Performing an Isolation of Native Complexes
Natural multiprotein complexes (non-recombinant, without affinity tags) can be purified for structural and functional studies using classical biochemical methods. The natural source of the target complex is used as starting material for the purification and a combination of chromatography and other techniques is used to isolate the complex. This approach, in principle, is identical to that which has been used successfully for the isolation of individual proteins since the 1960s.
Some points to consider with this approach are listed in Table 1.
| Pros | Cons |
|---|---|
| Use of the relevant biological source limits the risk for artifacts | Large amounts of starting material are required for the isolation of naturally low abundant complexes |
| No manipulation (e.g., affinity tagging) of the subunits limits the risk for artifacts | A new purification procedure has to be empirically developed for every complex. Purification schemes tend to have multiple chromatographic steps and be more tedious than for tagged proteins |
| No re-assembly of the complex required – limits the risk for artifacts |
A purification scheme is best designed by combining orthogonal techniques in sequence, for example, combining affinity chromatography (separation according to biospecificity) with ion exchange (separation according to charge properties) and gel filtration (separation according to size). Different techniques should be combined in a fashion that minimizes the requirements for sample treatment between the purification steps (see Principles and standard conditions for different purification techniques). Useful chromatography techniques are shown in Table 2.
| Technique | Separation principle | Pros (+) and cons (-) for multiprotein complex purification |
|---|---|---|
| Gel filtration | Size and shape | + Mild separation conditions; separation can be achieved over a broad pH and ionic strength range + Additives can be used |
| Affinity chromatography | Biospecific affinity | + Excellent specificity - Affinity ligands (for the chromatography beads) cannot be found for all proteins - Elution may require conditions (pH, ionic strength) that may disrupt intracomplex interactions |
| Ion exchange chromatography | Charge | + High resolution can often be achieved - A salt gradient is often used for elution This may disrupt intracomplex interactions |
| Hydrophobic interaction chromatography | Hydrophobicity | + A useful complement to the other techniques - High salt concentrations (e.g., 1–2 M ammonium sulfate) are often used during sample application. This may disrupt intracomplex interactions |
It is important to keep the number of steps to a minimum to maximize purification yields. However, for challenging purifications, such as those for multiprotein complexes, a larger number of purification steps may have to be employed to achieve the desired purity. For instance, the human (20S) proteasome (containing 14 subunits, Mr ~700 000) and precursor complexes were isolated from a human cell line using a combination of anion exchange chromatography, sucrose gradient centrifugation, affinity chromatography, hydrophobic interaction chromatography, and gel filtration.

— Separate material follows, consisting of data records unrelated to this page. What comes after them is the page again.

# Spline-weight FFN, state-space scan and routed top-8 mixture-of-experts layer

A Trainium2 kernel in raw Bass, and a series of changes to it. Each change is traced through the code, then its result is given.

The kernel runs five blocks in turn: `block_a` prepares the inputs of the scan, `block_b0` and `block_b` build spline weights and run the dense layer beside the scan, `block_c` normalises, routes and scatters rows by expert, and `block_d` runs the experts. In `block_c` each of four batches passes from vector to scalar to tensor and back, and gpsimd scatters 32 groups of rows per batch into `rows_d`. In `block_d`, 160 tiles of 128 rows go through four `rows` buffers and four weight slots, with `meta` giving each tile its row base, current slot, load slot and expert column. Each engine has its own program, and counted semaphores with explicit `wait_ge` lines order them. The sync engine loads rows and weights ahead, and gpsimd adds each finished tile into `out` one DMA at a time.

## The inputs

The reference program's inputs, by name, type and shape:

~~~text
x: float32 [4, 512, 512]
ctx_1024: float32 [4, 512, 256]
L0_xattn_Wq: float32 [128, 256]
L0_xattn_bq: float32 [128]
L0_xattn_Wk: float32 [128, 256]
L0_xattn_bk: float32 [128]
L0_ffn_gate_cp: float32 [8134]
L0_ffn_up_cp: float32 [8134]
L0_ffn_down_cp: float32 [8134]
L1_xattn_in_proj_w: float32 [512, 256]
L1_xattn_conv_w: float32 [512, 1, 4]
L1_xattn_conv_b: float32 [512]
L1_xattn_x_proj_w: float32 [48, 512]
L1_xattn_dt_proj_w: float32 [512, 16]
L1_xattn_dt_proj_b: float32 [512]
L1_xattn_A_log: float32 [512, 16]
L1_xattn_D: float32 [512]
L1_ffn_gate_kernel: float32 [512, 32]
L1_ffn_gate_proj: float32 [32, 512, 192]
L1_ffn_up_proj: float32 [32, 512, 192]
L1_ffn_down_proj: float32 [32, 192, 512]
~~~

Harsh separation conditions involving extremes of pH or ionic strength should be avoided in complex purification in order to minimize the risk for dissociation of subunits during the purification process.
Gel filtration separates according to size and is an ideal technique for isolation of multiprotein complexes because it is mild, and also because many complexes are much larger than the main contaminants. Useful gel filtration media for protein complexes and large molecules are listed in Table 3.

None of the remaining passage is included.